(Extracted records)

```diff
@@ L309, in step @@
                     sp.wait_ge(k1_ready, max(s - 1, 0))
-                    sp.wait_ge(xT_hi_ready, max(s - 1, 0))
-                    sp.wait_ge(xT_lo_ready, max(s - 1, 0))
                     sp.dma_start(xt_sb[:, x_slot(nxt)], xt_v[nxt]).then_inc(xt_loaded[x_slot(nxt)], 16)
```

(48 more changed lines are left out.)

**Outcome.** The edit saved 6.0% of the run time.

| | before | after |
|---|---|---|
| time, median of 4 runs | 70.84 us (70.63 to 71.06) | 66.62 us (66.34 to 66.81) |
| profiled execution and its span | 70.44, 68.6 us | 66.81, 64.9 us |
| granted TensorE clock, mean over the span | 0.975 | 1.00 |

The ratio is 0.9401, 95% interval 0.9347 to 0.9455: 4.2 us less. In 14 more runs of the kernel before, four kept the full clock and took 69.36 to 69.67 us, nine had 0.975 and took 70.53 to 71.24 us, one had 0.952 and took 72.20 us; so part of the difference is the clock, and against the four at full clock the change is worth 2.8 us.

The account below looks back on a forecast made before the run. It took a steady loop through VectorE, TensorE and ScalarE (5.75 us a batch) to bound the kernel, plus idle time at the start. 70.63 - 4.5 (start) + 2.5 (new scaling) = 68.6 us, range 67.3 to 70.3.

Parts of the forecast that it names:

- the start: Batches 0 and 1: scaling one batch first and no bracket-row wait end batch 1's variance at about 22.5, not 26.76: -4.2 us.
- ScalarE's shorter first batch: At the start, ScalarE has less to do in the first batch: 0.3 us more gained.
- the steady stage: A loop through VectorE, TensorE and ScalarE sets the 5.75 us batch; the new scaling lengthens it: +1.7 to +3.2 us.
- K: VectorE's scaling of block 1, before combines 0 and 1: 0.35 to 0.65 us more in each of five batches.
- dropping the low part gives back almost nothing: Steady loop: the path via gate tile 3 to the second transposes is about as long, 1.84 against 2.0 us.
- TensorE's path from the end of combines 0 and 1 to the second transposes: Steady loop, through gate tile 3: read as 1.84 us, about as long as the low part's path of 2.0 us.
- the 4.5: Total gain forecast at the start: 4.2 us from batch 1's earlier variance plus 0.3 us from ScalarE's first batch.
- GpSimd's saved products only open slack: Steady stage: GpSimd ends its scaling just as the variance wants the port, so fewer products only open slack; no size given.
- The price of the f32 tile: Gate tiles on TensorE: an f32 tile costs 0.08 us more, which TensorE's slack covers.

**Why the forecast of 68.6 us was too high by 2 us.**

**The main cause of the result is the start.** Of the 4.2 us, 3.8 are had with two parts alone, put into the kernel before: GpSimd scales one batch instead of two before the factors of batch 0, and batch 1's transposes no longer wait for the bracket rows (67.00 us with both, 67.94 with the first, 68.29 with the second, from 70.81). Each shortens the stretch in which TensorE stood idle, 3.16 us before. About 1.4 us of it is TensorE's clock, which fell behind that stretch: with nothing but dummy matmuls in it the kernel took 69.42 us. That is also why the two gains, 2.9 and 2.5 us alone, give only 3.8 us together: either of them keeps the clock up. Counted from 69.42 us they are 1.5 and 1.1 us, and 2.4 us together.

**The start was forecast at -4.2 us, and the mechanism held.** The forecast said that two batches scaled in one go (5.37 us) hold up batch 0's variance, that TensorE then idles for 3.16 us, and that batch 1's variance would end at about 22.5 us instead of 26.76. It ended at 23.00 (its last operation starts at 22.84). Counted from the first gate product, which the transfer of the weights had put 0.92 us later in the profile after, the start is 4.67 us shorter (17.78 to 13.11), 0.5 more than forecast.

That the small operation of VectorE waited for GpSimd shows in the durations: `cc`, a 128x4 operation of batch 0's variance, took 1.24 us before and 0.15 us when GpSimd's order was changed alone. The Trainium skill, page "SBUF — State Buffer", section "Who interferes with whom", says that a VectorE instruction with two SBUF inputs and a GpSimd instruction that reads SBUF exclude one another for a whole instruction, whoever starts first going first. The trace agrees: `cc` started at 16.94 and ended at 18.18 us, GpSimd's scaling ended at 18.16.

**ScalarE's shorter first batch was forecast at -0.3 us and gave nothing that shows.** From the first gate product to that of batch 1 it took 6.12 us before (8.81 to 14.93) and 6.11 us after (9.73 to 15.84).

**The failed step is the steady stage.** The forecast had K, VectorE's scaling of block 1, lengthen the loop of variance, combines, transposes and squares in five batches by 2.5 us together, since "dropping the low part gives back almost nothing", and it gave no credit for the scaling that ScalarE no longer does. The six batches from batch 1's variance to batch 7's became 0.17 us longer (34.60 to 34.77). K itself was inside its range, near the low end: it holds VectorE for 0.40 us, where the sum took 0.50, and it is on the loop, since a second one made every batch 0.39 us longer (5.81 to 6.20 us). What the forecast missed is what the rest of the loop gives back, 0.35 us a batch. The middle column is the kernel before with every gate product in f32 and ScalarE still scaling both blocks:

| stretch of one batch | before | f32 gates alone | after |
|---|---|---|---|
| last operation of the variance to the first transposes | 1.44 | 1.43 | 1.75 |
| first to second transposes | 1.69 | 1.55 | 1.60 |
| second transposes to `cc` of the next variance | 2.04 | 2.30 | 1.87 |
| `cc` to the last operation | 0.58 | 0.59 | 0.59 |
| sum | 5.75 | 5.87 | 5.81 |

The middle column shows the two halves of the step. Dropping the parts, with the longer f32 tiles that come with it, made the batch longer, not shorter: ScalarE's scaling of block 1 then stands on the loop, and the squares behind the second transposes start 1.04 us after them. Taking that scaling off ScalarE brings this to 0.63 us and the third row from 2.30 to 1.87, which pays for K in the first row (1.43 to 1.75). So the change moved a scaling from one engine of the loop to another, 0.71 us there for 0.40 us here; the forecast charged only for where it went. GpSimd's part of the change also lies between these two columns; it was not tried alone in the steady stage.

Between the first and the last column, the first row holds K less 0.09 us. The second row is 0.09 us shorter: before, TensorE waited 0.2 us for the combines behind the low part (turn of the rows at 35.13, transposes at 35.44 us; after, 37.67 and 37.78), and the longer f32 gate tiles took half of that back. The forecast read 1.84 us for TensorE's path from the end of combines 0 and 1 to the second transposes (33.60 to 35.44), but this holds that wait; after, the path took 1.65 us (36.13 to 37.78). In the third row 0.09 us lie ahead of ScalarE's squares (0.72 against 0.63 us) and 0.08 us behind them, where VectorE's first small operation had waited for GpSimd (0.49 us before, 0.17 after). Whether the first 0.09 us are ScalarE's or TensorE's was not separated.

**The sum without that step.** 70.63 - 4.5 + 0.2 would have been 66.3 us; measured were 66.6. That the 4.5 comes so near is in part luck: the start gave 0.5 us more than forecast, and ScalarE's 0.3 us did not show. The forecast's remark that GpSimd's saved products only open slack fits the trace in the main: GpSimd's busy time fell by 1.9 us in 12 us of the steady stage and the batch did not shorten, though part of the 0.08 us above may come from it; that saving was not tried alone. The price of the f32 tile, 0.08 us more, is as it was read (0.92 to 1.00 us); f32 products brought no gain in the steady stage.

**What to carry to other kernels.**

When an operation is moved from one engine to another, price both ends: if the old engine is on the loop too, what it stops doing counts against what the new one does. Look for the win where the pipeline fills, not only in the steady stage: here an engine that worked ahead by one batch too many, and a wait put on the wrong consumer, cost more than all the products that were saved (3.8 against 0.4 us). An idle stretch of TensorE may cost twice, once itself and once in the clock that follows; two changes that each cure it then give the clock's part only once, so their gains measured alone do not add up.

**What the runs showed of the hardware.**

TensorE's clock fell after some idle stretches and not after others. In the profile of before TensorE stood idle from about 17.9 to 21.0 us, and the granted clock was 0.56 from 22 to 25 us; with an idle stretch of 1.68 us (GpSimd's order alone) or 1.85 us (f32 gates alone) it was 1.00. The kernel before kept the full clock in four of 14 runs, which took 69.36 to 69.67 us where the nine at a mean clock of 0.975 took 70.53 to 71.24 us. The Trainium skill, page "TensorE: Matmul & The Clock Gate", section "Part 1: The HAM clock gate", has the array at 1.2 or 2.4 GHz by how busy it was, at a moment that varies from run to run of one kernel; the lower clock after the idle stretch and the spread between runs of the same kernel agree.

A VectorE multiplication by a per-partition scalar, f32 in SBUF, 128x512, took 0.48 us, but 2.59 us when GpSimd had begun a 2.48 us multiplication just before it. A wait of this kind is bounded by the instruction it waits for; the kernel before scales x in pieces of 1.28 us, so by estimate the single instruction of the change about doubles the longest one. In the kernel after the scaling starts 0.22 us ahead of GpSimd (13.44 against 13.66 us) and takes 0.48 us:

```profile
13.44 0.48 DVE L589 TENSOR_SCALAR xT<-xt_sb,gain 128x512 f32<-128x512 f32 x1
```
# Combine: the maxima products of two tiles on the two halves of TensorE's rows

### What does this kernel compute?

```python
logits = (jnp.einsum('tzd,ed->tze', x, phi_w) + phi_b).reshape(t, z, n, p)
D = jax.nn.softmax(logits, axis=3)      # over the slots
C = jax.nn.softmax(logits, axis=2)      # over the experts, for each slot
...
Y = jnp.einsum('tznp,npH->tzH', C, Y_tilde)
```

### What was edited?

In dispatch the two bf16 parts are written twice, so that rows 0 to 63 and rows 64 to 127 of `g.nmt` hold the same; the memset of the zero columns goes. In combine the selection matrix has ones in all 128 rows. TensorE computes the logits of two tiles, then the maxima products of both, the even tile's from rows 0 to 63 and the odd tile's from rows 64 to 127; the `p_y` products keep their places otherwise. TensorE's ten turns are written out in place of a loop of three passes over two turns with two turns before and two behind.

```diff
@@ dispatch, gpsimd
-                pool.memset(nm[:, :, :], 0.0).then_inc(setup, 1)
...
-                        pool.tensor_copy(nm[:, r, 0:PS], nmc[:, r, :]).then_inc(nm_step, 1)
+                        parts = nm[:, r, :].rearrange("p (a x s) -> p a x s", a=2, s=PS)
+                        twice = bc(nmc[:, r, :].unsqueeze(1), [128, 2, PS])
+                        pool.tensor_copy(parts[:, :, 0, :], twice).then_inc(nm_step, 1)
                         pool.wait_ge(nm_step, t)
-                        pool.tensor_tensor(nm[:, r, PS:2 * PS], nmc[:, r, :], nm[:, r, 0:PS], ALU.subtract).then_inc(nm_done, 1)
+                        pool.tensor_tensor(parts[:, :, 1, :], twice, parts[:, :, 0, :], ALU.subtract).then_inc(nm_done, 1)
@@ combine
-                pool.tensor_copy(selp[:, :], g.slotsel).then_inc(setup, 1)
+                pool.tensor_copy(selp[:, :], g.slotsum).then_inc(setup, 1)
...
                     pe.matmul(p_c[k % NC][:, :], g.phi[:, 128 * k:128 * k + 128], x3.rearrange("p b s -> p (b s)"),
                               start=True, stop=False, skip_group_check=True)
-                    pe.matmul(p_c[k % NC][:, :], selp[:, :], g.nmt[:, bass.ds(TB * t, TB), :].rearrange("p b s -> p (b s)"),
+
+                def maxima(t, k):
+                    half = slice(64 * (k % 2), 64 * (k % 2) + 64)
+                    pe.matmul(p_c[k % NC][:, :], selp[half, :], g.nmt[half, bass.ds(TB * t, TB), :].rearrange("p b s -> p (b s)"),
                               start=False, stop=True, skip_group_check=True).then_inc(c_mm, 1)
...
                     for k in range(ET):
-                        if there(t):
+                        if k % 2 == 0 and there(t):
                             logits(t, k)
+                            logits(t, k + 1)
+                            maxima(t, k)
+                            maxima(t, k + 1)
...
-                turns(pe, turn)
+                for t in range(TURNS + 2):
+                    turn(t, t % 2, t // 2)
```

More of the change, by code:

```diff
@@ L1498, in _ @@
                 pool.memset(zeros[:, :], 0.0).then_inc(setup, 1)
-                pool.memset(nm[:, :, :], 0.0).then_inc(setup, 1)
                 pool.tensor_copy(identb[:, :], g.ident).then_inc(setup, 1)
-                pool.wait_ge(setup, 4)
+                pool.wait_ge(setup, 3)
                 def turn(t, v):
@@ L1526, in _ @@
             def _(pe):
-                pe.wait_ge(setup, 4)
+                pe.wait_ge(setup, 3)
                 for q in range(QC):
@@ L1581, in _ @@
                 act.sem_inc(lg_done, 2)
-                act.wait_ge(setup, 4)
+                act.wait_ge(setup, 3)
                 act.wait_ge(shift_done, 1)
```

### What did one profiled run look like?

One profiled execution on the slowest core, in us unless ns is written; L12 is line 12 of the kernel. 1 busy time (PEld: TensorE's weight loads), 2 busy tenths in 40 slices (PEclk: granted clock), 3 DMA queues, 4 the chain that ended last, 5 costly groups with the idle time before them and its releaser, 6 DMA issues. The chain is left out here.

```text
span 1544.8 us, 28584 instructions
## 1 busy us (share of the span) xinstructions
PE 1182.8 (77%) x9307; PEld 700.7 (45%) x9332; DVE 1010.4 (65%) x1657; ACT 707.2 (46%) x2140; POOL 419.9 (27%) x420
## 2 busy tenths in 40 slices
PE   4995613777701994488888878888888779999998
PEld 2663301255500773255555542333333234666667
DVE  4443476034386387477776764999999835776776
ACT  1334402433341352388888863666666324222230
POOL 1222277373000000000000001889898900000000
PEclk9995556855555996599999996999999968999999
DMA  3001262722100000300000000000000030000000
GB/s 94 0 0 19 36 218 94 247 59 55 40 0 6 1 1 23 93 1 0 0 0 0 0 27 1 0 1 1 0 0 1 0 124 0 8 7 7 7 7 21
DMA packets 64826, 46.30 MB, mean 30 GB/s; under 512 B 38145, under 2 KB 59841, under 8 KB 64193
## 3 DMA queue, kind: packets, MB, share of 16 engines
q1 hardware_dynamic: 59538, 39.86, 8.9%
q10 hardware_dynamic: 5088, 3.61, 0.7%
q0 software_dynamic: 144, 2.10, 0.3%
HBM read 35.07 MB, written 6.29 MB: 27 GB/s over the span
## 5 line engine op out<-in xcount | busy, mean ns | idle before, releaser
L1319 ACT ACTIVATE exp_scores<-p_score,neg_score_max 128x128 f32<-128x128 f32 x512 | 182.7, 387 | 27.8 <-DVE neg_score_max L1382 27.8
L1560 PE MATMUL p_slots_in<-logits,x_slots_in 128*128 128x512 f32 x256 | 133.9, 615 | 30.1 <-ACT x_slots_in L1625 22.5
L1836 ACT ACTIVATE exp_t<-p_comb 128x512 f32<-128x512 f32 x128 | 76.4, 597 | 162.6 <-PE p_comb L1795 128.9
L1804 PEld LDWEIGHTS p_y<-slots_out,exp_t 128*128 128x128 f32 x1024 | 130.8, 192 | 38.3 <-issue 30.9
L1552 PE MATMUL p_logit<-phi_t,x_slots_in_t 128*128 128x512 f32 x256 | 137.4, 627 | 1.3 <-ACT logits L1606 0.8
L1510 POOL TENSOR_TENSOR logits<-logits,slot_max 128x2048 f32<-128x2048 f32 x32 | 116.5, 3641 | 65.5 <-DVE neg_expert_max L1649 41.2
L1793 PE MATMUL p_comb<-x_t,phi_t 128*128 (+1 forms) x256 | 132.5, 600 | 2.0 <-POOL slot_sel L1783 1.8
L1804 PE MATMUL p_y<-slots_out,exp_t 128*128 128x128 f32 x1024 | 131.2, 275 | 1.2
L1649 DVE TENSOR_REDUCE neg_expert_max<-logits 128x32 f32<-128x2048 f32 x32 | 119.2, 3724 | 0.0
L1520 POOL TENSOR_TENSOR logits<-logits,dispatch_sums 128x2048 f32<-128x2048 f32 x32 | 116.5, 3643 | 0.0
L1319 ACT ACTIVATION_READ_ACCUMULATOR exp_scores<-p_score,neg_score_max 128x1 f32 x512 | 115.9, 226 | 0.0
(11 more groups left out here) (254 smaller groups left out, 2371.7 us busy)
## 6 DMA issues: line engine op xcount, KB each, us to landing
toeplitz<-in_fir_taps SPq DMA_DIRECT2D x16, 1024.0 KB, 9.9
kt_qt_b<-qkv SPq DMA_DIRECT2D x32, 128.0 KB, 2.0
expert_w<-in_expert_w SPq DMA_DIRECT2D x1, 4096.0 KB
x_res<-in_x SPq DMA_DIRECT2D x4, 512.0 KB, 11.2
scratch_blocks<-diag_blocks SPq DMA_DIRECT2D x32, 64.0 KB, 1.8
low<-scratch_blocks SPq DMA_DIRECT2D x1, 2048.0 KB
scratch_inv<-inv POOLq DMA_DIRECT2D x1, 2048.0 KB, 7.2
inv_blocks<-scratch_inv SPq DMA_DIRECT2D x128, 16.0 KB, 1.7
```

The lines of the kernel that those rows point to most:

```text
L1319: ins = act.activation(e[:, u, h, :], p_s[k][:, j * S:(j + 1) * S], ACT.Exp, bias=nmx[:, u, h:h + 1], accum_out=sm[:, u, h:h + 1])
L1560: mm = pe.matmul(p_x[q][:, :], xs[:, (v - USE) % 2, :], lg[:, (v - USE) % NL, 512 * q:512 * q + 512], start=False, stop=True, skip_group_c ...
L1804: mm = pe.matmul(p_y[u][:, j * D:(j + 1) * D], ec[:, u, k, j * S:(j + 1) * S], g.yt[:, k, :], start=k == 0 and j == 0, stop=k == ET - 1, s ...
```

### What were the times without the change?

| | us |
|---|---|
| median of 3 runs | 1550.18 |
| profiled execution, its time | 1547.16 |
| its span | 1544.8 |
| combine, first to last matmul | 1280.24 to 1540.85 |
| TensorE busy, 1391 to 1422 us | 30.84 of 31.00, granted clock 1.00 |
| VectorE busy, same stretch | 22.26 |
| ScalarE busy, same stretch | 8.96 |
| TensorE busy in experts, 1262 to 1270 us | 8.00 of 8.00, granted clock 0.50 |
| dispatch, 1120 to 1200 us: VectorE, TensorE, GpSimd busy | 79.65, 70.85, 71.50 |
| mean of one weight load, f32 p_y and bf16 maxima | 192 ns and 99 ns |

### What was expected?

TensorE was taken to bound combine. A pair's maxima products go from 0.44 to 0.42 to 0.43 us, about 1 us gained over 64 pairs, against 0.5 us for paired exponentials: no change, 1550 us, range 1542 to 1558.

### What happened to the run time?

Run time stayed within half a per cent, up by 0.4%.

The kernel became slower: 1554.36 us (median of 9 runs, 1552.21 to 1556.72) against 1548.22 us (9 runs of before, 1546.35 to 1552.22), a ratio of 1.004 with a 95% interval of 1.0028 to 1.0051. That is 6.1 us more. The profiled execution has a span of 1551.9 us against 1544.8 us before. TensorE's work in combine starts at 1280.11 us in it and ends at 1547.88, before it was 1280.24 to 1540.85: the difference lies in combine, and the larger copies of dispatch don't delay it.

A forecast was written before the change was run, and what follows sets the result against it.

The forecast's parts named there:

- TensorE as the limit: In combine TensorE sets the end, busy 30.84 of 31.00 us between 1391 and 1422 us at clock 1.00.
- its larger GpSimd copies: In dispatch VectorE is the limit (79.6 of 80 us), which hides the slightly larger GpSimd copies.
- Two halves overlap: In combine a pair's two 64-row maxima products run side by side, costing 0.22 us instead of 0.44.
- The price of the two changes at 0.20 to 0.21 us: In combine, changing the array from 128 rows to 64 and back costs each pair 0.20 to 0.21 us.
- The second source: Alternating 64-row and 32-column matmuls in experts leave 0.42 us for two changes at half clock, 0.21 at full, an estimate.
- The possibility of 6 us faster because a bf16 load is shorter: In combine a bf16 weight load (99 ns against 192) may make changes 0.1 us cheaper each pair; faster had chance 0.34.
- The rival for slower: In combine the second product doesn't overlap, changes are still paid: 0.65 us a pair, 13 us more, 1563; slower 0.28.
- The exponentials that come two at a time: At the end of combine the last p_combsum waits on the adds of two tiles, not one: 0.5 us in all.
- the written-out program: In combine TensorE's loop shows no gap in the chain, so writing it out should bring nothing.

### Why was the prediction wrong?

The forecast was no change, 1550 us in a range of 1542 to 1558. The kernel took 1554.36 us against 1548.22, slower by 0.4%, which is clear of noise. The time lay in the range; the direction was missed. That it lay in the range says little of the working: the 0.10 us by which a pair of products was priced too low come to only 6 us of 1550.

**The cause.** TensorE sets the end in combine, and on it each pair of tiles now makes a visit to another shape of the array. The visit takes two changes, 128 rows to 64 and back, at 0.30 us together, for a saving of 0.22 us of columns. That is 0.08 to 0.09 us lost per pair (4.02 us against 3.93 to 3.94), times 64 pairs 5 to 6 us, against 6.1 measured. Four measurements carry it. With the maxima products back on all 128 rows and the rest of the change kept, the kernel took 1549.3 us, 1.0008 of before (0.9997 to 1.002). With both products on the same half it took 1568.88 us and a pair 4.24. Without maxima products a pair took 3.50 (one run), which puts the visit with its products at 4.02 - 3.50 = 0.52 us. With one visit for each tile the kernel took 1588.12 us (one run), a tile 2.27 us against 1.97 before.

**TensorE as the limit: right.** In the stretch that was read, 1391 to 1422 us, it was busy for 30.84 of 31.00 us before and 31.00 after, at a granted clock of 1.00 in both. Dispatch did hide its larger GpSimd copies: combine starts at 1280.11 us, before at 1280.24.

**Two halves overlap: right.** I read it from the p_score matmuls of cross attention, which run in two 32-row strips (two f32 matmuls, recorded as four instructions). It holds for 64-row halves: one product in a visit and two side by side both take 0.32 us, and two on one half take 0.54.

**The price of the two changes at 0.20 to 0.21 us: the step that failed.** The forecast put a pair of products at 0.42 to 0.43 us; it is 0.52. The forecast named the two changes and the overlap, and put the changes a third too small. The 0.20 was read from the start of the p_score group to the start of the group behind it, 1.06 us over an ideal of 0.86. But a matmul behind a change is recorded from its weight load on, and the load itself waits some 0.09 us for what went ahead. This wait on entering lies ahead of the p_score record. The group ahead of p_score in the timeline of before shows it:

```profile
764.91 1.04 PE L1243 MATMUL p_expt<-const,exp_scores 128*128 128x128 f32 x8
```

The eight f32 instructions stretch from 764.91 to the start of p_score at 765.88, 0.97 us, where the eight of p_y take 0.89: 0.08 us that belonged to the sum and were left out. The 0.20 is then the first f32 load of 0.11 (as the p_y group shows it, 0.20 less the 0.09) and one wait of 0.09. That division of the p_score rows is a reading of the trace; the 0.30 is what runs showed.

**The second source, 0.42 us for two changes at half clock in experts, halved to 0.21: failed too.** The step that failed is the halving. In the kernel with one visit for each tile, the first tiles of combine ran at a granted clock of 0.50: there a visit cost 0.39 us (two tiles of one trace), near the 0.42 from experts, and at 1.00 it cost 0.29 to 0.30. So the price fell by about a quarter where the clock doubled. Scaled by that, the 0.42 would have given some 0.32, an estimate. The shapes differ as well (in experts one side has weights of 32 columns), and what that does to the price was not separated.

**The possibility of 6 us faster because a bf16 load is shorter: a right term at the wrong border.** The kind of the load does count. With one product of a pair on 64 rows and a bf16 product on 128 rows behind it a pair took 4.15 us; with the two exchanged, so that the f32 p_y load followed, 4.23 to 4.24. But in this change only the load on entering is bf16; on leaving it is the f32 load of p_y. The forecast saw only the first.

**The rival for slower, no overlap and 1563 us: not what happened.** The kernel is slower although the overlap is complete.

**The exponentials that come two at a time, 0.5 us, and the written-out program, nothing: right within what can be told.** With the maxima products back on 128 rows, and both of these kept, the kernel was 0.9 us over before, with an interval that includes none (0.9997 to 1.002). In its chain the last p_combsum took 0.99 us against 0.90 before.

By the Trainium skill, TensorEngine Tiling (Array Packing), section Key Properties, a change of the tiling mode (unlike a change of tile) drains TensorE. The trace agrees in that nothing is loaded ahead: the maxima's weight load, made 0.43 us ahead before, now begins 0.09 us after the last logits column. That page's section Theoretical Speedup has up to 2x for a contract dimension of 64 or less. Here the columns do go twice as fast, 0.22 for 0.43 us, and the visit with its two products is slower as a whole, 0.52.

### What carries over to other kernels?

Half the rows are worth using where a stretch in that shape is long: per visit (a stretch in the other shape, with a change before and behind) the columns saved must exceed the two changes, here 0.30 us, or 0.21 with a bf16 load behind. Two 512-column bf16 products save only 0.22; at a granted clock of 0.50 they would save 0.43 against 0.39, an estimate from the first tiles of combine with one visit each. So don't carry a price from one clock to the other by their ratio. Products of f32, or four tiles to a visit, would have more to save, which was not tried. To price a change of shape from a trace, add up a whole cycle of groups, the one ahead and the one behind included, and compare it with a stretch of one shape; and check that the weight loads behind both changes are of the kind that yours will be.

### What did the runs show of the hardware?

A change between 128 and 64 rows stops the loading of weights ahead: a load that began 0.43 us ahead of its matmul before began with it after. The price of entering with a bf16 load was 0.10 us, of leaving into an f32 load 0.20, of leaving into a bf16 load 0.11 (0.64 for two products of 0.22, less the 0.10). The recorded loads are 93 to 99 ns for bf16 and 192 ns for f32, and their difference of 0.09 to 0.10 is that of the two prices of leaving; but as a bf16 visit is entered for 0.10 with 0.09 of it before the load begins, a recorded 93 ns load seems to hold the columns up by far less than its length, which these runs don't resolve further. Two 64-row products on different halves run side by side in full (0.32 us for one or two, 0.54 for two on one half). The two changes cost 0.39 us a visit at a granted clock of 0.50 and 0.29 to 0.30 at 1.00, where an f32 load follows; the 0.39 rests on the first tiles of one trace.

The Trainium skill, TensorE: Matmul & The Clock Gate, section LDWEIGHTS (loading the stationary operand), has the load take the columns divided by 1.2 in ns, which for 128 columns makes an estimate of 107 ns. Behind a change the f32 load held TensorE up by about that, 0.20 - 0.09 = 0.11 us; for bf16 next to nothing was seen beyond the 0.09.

(End Extracted records)

**What you have to do**: Output, from the data above, the lines from the line with "The account below" to the line with "- dropping the" exactly as they stand, both ends included and nothing else.

**Solution for this task**:
The account below looks back on a forecast made before the run. It took a steady loop through VectorE, TensorE and ScalarE (5.75 us a batch) to bound the kernel, plus idle time at the start. 70.63 - 4.5 (start) + 2.5 (new scaling) = 68.6 us, range 67.3 to 70.3.

Parts of the forecast that it names:

- the start: Batches 0 and 1: scaling one batch first and no bracket-row wait end batch 1's variance at about 22.5, not 26.76: -4.2 us.
- ScalarE's shorter first batch: At the start, ScalarE has less to do in the first batch: 0.3 us more gained.
- the steady stage: A loop through VectorE, TensorE and ScalarE sets the 5.75 us batch; the new scaling lengthens it: +1.7 to +3.2 us.
- K: VectorE's scaling of block 1, before combines 0 and 1: 0.35 to 0.65 us more in each of five batches.
- dropping the low part gives back almost nothing: Steady loop: the path via gate tile 3 to the second transposes is about as long, 1.84 against 2.0 us.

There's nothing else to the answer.